I also got a lot of help from an intensive one week course I went to. That was good because you need time to become aware of what you were doing. I realise you need time to sort things out.

After the group was finished I sat down and looked over my paperwork and went back over the things I’d actually learnt out of the group. On the last night everyone got to pick stickers marked with different emotional qualities like brave and caring and I was really surprised what people chose for me. I remember thinking ‘well I don’t feel that’ but now I look back at them and think ‘wow, yes I am O.K.’ One of the stickers was ‘courageous’ and that gave me a really nice feeling. To work with these children is extremely long term and my husband and I have to do our own work. It is going to take years to change what we pass down to our children. What I’ve realised now is that I have to let go of the past and I’ve got to get Susan to let go of her past. I’m nearly 40 and I’ve had to work really hard so I’m hoping that as Susan’s only 13 that she will have less to deal with.

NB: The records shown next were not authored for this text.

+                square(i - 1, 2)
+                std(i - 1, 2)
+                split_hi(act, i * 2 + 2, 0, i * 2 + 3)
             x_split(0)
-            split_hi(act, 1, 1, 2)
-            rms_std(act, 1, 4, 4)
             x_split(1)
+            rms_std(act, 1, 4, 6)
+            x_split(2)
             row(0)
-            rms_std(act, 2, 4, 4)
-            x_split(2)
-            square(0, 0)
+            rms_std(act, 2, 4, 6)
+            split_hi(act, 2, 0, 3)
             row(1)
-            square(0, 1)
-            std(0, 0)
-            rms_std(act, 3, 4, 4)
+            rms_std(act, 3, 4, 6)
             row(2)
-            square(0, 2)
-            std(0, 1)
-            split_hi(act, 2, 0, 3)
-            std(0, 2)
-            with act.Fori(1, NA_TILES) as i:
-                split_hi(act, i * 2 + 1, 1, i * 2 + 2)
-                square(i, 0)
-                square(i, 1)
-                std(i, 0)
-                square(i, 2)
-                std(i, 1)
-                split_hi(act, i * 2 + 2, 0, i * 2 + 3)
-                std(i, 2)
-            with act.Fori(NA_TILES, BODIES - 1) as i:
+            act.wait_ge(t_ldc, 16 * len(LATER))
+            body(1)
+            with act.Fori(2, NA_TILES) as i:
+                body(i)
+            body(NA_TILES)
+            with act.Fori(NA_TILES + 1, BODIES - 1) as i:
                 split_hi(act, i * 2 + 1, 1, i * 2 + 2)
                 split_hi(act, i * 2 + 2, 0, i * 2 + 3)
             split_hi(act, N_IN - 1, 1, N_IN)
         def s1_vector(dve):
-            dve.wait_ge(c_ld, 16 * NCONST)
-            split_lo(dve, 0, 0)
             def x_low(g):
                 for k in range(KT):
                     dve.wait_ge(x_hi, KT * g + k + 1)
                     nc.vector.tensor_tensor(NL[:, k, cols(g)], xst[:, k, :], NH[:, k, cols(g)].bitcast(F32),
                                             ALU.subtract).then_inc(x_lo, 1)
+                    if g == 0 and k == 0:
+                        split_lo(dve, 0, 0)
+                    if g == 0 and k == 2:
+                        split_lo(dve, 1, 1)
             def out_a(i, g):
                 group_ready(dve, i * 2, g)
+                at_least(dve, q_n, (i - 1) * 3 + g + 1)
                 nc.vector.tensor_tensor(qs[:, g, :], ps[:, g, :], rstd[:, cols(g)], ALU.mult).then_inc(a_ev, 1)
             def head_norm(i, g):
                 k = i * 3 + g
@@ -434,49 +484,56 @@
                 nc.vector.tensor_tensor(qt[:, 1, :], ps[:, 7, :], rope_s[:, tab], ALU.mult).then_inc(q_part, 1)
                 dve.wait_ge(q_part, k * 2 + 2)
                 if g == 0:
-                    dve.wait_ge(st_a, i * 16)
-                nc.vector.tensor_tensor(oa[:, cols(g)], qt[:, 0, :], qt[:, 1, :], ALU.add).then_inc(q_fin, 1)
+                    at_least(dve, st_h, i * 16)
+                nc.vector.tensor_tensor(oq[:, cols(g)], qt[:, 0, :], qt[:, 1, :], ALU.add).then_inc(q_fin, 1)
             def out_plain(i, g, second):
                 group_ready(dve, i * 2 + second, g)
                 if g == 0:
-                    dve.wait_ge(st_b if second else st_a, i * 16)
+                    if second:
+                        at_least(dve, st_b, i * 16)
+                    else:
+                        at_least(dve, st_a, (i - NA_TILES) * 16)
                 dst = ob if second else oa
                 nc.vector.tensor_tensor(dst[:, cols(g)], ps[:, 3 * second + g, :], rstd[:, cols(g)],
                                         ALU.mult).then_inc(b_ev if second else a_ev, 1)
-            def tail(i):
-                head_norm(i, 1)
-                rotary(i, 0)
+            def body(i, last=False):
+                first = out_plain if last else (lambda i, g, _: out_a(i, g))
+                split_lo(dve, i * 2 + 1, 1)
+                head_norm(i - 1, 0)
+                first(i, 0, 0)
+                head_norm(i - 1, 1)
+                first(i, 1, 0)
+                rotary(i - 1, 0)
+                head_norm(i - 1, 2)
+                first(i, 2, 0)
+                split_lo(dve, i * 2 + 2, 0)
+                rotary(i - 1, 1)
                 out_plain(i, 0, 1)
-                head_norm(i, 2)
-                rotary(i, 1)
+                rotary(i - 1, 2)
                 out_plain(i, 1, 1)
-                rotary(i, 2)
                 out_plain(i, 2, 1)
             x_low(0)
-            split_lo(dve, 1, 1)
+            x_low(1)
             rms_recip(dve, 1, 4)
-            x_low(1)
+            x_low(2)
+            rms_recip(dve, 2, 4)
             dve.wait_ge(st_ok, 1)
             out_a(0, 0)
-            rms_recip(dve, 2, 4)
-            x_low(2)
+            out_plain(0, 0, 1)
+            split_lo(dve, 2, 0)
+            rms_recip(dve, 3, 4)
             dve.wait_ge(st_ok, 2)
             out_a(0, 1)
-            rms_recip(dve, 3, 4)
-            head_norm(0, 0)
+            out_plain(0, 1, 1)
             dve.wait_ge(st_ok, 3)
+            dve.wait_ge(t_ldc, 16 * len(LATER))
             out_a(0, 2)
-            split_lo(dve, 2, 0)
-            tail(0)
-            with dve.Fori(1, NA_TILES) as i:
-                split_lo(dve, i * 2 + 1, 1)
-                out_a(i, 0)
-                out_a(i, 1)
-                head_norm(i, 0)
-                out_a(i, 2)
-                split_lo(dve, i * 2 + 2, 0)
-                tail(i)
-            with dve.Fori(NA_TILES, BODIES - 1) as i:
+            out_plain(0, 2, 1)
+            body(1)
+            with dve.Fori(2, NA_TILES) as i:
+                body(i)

It is different now. I used to think I’ve got a rat of a kid and then I realised my kid’s got a rat of a parent. So I’m working on the bits I can and I keep picking myself up and remembering that I’m the only person responsible for myself. I can’t blame anyone anymore. What I realise now is that what I can work on is me. It’s no good blaming the kids or anyone else. I’ve always thought Susan was responsible for her behaviour and now the challenge for me is to see her as a 13 year old rather than a monster. Now I want to give a positive message. I think it is beginning to change. We certainly have better days. Susan still doesn’t talk to me but she does talk to other people, to family members and she says life is a lot happier at home which is a very positive message is.

* Name and photo have been changed to protect client privacy.